Scheid, Robert Elmer (1982) The accurate numerical solution of highly oscillatory ordinary differential equations. Dissertation (Ph.D.), California Institute of Technology. http://resolver.caltech.edu/CaltechETD:etd-05042006-103859
We consider systems of ordinary differential equations with rapidly oscillating solutions. Conventional numerical methods require an excessively small time step (Δt = 0(εh), where h is the step size necessary for the resolution of a smooth function of t and 1/ε measures the size of the large eigenvalues of the system's Jacobian).
For the linear problem with well-separated large eigenvalues we introduce smooth transformations which lead to the separation of the time scales and computation with a large time step (Δt = 0(h)).
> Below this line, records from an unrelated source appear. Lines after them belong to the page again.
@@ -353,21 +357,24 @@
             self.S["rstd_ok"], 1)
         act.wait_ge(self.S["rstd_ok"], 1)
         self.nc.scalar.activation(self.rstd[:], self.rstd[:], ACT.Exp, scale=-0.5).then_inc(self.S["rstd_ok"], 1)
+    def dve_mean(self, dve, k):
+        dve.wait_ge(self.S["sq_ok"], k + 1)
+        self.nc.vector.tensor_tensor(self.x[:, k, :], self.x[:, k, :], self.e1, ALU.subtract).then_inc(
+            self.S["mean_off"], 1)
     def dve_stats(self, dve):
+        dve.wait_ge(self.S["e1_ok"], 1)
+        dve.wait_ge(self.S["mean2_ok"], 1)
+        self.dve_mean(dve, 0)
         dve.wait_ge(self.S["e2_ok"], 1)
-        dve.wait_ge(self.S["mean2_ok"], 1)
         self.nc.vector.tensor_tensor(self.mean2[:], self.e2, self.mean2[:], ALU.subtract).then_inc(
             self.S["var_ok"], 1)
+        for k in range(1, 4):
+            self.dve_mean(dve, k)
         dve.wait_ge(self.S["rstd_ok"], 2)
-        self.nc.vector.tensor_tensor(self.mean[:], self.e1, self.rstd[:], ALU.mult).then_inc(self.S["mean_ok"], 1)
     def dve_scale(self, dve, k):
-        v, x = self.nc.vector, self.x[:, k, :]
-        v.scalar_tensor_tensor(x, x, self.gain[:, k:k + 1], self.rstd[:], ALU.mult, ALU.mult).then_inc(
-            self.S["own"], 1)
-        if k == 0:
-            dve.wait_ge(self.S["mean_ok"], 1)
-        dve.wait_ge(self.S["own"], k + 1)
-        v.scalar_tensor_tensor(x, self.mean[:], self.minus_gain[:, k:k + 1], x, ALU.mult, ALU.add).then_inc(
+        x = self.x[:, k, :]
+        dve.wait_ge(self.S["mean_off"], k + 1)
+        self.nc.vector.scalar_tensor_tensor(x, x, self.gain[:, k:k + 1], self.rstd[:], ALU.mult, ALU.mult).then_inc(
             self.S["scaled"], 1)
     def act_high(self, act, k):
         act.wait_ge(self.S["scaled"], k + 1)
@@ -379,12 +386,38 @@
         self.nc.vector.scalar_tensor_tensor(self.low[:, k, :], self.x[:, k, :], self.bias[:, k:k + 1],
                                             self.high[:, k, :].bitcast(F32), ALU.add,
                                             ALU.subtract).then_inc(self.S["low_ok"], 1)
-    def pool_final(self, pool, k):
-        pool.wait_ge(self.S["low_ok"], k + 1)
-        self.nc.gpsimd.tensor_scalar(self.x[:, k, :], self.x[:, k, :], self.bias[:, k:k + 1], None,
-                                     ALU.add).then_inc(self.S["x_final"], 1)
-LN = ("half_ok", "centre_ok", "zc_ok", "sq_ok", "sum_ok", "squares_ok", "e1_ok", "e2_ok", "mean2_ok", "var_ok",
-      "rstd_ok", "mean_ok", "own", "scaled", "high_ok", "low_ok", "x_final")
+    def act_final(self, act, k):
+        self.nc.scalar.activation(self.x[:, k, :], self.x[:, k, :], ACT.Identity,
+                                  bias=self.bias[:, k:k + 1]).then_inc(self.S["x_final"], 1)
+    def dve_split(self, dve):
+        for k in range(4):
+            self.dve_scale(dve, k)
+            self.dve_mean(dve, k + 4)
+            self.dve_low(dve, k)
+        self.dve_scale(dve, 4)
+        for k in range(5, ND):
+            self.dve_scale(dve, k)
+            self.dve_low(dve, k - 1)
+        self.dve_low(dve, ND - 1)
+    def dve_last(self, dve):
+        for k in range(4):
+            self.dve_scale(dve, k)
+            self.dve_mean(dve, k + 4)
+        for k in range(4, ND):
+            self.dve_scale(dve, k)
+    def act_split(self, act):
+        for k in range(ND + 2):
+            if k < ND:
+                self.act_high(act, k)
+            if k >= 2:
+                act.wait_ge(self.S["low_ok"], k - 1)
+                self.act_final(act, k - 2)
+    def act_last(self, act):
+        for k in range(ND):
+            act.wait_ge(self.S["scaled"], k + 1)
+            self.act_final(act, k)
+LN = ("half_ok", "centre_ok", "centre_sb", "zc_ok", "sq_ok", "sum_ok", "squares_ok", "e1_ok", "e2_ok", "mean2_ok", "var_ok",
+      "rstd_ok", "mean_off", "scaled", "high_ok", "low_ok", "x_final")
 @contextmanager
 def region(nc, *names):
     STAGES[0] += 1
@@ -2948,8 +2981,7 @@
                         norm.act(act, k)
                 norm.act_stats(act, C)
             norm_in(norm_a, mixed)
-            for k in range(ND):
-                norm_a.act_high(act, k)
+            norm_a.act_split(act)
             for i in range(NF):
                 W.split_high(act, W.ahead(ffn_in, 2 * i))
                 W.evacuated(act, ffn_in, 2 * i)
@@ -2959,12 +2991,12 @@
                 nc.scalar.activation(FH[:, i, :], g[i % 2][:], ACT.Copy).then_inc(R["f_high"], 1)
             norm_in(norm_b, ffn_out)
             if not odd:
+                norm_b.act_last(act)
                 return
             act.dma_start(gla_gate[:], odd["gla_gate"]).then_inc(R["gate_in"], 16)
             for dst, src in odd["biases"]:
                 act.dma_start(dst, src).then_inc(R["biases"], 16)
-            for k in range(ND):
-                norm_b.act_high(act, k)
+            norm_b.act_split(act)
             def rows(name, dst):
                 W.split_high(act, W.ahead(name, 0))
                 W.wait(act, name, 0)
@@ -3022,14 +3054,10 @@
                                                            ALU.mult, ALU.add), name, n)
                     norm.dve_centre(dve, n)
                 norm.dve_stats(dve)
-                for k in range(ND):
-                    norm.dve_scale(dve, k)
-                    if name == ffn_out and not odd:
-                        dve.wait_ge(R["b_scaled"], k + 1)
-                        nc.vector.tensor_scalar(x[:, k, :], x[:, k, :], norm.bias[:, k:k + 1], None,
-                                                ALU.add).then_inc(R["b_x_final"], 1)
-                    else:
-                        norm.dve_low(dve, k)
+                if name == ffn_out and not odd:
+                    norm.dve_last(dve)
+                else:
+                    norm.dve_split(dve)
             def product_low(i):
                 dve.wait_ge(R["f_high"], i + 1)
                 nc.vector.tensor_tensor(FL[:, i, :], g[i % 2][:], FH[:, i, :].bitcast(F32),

For more general problems, including systems with weak polynomial nonlinearities, we develop an asymptotic theory which leads to expansions whose terms are suitable for numerical approximation. Resonances can be detected and resolved often with a large time step (Δt = 0(h)). Passage through resonance in nonautonomous systems can be resolved by a moderate time step (Δt = 0(√εh)).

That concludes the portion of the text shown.